電子契約の運用ノウハウ

電子契約サービスは取締役会議事録にも応用可能―脱「ハンコ集め」

電子契約サービスは、「契約書」のみならず、取締役会議事録にも応用可能です。コロナ禍前、筆者も導入を検討したものの、当時信じられていた法解釈では現実的でなく断念した過去があります。

しかし、政府の脱ハンコ推進で新たな法解釈が示され、取締役会議事録に電子契約サービスを応用する企業が出てきました。実際に応用した企業の方から「効率的になった」との声も聞きます。そこで、筆者も所属先で導入できるかを再び探ってみました。

取締役会議事録の「ハンコ集め」がコロナ禍で困難に

ほとんどの企業は、取締役会議事録をまだ書面で作成していると思われます。そして、議事録への「ハンコ集め」を毎回繰り返している のではないでしょうか。

2021年3月の会社法改正により、ついに上場企業は社外取締役の設置が義務付けられました。そうでなくてもここ数年、コーポレートガバナンス・コードやESG投資などの要請で、取締役会を構成するメンバーは多様化しています。

筆者のように地方に本社がある企業だと、地元だけでは多様性の確保が難しいので、役員が東京など遠方に居住していることも多いです。また、社外役員は、取締役会や監査役会といった特別の用事がなければ出社することはありません。

では、どうやってハンコを集めるか?これが問題になります。

議事録への押印は次の取締役会で(または代理で)

筆者の所属先の場合は、次の取締役会で押印してもらうというスタイル を長く続けてきました。この方法で全員のハンコ集めができるのは、東京在住の役員や社外役員にも毎月本社に来てもらい「リアルで一堂に会する」方法で取締役会を開催してきたから です。同じ方法をとっている企業も多かったと思います。

別の方法として、なかなか出社できない役員については認印を預かっておき、内容の確認を受けた後で事務局が代理で押印するという実務 もあります。あくまで本人の承諾(指示)を得て押印しているので、有効性に問題はないと考えられますが、心理的抵抗を覚える方もあるでしょう。

現に、筆者の所属先ではこの方法は取っておらず、代表取締役でさえ自ら押印しています。

点在する役員からのハンコ集め

筆者の場合は、毎月の取締役会でハンコ集めが完了していましたが、コロナ禍でできなくなりました。そのため、取締役会はウェブ開催されるけれど、いつまでたっても議事録が完成しないという事態 に陥ったのです。

しかし、あまり長い時間完成を遅らせることもできません。そこで、事務局スタッフが各役員を訪問したり、郵送したりするなどしてハンコ集めに奔走しています。法令上作成や備置が義務付けられているとはいえ、生産性の高い作業とはいえません。

さらに、押印がすべて済んだものをPDF化して保存している企業もあり、これも面倒な作業です。

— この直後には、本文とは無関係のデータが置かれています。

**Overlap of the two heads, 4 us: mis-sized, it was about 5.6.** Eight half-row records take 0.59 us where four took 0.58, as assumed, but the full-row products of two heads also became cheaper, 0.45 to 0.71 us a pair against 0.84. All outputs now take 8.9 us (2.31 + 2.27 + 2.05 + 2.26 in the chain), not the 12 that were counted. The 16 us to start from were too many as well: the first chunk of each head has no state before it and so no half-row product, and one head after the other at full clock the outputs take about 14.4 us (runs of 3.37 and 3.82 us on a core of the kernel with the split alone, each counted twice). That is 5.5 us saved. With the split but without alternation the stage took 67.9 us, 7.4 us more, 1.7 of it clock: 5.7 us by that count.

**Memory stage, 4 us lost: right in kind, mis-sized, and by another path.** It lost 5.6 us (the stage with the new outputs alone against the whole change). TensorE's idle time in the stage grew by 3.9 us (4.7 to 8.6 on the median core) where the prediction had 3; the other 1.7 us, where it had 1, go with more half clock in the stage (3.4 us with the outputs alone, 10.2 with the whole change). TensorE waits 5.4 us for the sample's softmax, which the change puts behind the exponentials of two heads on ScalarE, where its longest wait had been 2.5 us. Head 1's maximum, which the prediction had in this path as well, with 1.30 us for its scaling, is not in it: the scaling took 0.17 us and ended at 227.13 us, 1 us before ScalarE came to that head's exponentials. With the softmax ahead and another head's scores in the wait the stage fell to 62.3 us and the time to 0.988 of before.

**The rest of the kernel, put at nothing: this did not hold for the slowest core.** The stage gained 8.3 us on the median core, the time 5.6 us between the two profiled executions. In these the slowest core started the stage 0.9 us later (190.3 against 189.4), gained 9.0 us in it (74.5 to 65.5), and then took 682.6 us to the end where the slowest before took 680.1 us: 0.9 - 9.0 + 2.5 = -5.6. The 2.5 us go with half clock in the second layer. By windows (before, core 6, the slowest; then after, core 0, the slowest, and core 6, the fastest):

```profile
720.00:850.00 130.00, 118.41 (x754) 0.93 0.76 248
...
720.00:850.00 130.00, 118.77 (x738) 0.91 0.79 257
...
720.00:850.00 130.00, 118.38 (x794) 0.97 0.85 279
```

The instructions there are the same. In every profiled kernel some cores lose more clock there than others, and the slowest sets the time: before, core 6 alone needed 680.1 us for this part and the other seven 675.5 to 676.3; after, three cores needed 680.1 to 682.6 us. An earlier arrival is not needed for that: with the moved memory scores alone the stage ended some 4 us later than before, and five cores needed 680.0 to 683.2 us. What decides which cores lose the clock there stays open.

議事録への押印を電子印鑑や電子契約サービスにできないか

親会社の役員ともなると、グループ企業の役員を複数兼務していることが多く、中には遠方の企業もあって、議事録への押印に煩わしさを感じることがあるようです。

コロナ禍前、そんな 役員の一人から取締役会議事録の電子化について相談を受けた ことがありました。当時信じられていた法解釈では現実的でなかったのですが、2020年から2021年にかけて状況が大きく変わったのです。

取締役会議事録の要件

取締役会議事録は、電磁的記録により作成することも可能です(会社法施行規則101条2項)。そして、電磁的記録により作成されたときは、出席取締役・監査役は署名又は記名押印に代わる措置をとる こととされ(会社法369条4項)、その措置とは電子署名 であるとされています(会社法施行規則225条1項6号)。

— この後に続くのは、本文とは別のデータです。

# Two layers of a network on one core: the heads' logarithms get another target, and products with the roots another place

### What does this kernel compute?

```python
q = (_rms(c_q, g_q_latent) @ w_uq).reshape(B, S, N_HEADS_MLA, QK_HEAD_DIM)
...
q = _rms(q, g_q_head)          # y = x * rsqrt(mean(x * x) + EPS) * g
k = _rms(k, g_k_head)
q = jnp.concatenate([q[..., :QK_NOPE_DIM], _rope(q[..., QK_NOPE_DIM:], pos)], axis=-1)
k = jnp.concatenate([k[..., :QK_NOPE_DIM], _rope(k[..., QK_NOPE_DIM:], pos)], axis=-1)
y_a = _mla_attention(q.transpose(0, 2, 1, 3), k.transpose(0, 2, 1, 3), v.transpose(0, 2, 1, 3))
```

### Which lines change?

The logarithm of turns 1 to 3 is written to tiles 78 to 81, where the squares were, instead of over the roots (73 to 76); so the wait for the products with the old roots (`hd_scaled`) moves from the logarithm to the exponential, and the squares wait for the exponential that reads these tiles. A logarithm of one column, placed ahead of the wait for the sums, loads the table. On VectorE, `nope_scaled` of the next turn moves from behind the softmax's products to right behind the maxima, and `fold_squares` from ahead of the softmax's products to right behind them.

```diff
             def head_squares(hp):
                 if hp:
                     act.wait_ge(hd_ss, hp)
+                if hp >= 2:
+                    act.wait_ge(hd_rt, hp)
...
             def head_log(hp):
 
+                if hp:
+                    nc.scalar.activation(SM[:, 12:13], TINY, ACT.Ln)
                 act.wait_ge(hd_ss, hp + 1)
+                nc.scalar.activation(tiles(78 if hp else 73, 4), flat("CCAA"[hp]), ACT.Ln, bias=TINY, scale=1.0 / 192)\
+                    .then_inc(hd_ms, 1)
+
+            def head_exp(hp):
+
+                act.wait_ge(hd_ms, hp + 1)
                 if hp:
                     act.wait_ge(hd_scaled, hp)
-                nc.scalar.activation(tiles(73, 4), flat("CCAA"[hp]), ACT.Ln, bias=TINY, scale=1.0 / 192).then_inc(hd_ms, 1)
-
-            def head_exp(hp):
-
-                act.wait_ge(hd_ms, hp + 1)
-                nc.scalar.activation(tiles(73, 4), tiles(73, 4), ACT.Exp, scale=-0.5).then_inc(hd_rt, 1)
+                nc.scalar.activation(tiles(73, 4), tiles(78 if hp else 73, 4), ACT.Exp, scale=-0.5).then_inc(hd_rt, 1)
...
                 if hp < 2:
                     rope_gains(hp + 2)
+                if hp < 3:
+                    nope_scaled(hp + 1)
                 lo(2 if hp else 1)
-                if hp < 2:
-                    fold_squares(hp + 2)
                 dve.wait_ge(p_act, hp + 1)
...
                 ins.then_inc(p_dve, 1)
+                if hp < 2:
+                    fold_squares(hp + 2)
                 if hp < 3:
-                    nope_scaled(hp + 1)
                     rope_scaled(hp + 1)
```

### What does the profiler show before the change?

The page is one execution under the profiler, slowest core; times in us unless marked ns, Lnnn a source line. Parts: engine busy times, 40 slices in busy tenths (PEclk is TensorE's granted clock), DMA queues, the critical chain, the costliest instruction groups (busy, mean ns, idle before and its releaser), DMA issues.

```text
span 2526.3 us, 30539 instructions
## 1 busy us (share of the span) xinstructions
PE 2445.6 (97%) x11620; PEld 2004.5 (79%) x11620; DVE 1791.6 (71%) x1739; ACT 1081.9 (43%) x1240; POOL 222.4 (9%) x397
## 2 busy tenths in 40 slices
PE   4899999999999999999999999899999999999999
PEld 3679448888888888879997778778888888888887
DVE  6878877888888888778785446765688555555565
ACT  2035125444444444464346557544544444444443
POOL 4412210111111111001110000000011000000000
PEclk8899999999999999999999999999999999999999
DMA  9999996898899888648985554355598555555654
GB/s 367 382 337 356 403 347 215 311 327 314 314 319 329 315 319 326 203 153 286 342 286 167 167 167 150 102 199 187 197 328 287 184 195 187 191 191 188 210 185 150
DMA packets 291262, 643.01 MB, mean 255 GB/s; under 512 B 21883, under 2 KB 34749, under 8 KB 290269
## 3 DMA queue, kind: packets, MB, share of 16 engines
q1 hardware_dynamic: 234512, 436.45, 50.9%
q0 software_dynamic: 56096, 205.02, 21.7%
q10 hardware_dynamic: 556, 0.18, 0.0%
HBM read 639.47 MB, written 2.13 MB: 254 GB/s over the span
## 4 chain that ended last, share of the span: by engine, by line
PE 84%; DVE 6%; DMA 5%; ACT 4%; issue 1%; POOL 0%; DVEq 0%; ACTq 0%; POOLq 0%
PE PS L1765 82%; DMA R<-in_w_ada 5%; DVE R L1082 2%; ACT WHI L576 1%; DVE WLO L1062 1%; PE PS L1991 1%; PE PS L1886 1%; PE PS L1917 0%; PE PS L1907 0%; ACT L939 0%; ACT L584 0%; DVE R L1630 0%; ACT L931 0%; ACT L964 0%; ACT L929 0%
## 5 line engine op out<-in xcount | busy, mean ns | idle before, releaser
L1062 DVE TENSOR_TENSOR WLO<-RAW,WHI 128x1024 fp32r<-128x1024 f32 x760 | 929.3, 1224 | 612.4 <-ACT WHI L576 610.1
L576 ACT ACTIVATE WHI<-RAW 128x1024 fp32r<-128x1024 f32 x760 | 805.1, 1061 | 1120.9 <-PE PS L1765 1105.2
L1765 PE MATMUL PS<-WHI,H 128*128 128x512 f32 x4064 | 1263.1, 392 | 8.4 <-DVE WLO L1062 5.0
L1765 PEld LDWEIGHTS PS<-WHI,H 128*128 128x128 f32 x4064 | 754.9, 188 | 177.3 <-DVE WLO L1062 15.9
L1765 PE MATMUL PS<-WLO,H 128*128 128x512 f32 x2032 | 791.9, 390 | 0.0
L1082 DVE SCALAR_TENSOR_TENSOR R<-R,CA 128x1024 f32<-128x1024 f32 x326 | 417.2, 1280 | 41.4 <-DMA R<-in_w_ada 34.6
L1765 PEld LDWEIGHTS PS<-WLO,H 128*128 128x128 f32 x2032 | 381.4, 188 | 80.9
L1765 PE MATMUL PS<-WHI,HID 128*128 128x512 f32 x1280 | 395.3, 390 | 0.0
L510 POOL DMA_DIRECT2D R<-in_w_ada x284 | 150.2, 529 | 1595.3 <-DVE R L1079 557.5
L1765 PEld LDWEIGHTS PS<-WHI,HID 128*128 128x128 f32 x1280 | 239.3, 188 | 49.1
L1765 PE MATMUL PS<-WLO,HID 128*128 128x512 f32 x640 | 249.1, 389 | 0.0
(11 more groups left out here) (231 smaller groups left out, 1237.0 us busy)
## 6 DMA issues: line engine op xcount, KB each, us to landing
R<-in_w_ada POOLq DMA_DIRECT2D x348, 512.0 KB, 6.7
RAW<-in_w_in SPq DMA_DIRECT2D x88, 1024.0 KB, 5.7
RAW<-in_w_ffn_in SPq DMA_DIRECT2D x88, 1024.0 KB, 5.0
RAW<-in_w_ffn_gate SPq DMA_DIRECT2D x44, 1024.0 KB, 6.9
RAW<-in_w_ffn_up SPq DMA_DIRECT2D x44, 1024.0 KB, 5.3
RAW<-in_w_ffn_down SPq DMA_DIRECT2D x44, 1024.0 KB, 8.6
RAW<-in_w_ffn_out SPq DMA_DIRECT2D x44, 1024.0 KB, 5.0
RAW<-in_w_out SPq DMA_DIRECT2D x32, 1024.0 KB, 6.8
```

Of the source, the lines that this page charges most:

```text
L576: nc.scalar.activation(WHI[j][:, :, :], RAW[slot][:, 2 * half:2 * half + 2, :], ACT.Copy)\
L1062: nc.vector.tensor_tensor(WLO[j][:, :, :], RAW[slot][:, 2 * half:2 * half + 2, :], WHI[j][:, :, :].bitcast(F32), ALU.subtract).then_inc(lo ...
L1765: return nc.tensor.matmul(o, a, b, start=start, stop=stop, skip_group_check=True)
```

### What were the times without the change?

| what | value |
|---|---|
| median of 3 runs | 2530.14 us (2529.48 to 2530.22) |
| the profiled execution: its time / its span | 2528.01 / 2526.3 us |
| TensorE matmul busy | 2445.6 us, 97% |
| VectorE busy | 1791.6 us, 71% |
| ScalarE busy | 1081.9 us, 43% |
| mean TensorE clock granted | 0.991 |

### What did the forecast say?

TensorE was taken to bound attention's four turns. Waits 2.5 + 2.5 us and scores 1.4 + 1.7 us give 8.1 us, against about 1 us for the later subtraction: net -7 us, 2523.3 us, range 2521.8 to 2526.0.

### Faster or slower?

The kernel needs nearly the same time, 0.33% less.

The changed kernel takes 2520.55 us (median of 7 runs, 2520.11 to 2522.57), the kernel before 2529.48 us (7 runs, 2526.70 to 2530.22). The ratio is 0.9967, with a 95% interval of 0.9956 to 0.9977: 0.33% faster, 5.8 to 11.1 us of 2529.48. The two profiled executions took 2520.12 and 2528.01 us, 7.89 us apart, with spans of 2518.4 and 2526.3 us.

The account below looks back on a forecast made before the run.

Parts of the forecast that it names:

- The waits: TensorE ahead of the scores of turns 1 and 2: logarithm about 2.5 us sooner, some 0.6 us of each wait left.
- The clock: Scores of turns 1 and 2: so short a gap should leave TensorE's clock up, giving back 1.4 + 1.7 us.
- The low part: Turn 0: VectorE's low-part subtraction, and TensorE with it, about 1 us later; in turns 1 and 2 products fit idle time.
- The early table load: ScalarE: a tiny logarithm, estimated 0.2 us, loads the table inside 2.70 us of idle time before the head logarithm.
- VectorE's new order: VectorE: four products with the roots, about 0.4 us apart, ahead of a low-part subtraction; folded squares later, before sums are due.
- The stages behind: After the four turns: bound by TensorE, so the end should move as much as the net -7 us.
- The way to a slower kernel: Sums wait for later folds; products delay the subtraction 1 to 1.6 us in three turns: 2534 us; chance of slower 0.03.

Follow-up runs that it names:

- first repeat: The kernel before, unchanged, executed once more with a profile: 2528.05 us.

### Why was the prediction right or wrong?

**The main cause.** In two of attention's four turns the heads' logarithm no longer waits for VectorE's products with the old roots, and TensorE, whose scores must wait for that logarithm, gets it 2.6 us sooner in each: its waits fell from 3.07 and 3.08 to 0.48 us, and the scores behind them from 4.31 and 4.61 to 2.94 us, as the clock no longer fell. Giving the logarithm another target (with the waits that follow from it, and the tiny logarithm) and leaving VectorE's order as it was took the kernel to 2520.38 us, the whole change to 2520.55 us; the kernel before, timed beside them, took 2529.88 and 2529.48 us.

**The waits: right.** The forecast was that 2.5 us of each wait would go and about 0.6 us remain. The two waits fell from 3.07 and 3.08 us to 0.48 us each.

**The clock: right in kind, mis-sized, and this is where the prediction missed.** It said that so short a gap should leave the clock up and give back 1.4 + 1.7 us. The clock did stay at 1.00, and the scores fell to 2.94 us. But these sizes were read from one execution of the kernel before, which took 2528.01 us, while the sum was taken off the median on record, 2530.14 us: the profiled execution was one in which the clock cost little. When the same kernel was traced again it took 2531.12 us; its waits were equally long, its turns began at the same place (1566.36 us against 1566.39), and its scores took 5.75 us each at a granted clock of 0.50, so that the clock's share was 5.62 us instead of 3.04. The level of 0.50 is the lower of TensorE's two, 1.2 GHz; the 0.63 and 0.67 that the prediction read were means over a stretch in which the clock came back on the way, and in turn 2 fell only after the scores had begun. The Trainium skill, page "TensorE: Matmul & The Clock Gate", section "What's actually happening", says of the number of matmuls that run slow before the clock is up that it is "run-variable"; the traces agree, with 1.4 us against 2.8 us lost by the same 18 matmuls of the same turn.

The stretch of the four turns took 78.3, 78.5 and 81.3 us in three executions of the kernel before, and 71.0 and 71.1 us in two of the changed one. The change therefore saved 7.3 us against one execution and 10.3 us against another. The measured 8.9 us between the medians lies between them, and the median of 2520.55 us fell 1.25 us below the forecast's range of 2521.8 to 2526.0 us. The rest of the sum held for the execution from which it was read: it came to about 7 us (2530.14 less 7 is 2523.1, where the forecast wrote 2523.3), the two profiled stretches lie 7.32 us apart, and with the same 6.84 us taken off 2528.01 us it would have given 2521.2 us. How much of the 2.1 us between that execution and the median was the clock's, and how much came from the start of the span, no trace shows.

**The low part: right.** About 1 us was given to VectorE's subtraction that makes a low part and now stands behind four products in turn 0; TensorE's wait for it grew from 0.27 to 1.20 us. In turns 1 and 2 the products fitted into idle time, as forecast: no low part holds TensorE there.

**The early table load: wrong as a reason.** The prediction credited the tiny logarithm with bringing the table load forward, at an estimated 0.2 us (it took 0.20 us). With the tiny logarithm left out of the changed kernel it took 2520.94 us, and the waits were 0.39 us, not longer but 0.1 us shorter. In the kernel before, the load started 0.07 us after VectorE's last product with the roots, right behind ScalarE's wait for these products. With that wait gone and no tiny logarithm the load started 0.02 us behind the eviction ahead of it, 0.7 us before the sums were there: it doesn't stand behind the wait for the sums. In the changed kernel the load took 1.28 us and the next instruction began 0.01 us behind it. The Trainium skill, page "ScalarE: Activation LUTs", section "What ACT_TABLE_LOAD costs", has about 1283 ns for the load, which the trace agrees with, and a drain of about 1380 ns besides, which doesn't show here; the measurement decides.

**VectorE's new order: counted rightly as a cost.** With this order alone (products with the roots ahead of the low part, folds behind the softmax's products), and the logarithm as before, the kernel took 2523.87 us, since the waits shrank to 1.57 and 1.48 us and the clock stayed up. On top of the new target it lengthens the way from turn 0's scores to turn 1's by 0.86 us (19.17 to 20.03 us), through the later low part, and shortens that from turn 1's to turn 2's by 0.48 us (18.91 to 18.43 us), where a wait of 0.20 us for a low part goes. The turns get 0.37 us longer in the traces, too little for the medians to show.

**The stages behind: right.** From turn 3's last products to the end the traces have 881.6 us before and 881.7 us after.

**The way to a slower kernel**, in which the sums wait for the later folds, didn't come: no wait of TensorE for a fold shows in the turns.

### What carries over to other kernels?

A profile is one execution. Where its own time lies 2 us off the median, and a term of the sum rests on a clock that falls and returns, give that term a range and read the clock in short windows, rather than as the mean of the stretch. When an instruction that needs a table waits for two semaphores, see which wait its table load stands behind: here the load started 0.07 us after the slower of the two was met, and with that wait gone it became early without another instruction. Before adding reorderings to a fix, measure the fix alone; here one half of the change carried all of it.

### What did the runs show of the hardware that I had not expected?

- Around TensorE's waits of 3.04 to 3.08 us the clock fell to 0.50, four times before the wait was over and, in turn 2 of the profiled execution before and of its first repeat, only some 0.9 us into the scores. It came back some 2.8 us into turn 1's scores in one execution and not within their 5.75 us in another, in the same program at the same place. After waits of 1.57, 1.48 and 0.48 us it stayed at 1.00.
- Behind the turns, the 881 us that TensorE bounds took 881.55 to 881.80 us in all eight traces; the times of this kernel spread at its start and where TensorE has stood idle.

ここでいう電子署名の要件は以下のとおりで、電子署名法の定義と同様、作成者明示機能と改ざん検知機能を備えたものをいいます(会社法施行規則225条2項)。

前項に規定する「電子署名」とは、電磁的記録に記録することができる情報について行われる措置であって、次の要件のいずれにも該当するものをいう。
一 当該情報が当該措置を行った者の作成に係るものであることを示すためのものであること。
二 当該情報について改変が行われていないかどうかを確認することができるものであること。

取締役会議事録に電子契約サービスを利用することの可否

以上の会社法の要件に現在の解釈を当てはめると、電子契約サービスの場合は、それが俗にいう「当事者署名型」であれ、「事業者署名型」であれ、本人による電子署名であることに変わりはありません。よって、電子契約サービスは取締役会議事録でも利用できます。

取締役会議事録への電子契約サービスの利用が開かれたのは、2020年5月末のことでした。それまでは、ICカードなどに署名鍵が格納されている「ローカル署名」以外は利用できないと考えられていたのです。法務省の解釈変更については、以下の記事で詳しく解説されています。

▼ 取締役会議事録もクラウド型電子署名で—2020年5月29日付法務省新解釈の解説
https://www.cloudsign.jp/media/20200601-houmusyou-shinkaisyaku/

ネックだった登記の例外にブレイクスルーが起きる

コロナ禍前は、電磁的記録で作成した取締役会議事録を登記の添付書類にする場合には、ローカル署名を施さなければなりませんでした。役員一人ひとりが法務省の認める電子証明書を取得し、有効期限付きの実印をもう一つ持つようなものです。よって、取締役会議事録の電子化は現実的ではありませんでした。

ところが、コロナ禍でこちらも状況が大きく変わります。2020年6月から、登記で利用可能な電子署名サービスが拡大され、その結果、代表取締役(印鑑提出者)以外の役員は、一定の場合(添付書面に市町村の印鑑証明書が必要とされているもの、添付書面に認証者の認証が必要とされている場合の認証者に関するもの)以外は、ローカル署名ではない電子署名でもよいことになりました。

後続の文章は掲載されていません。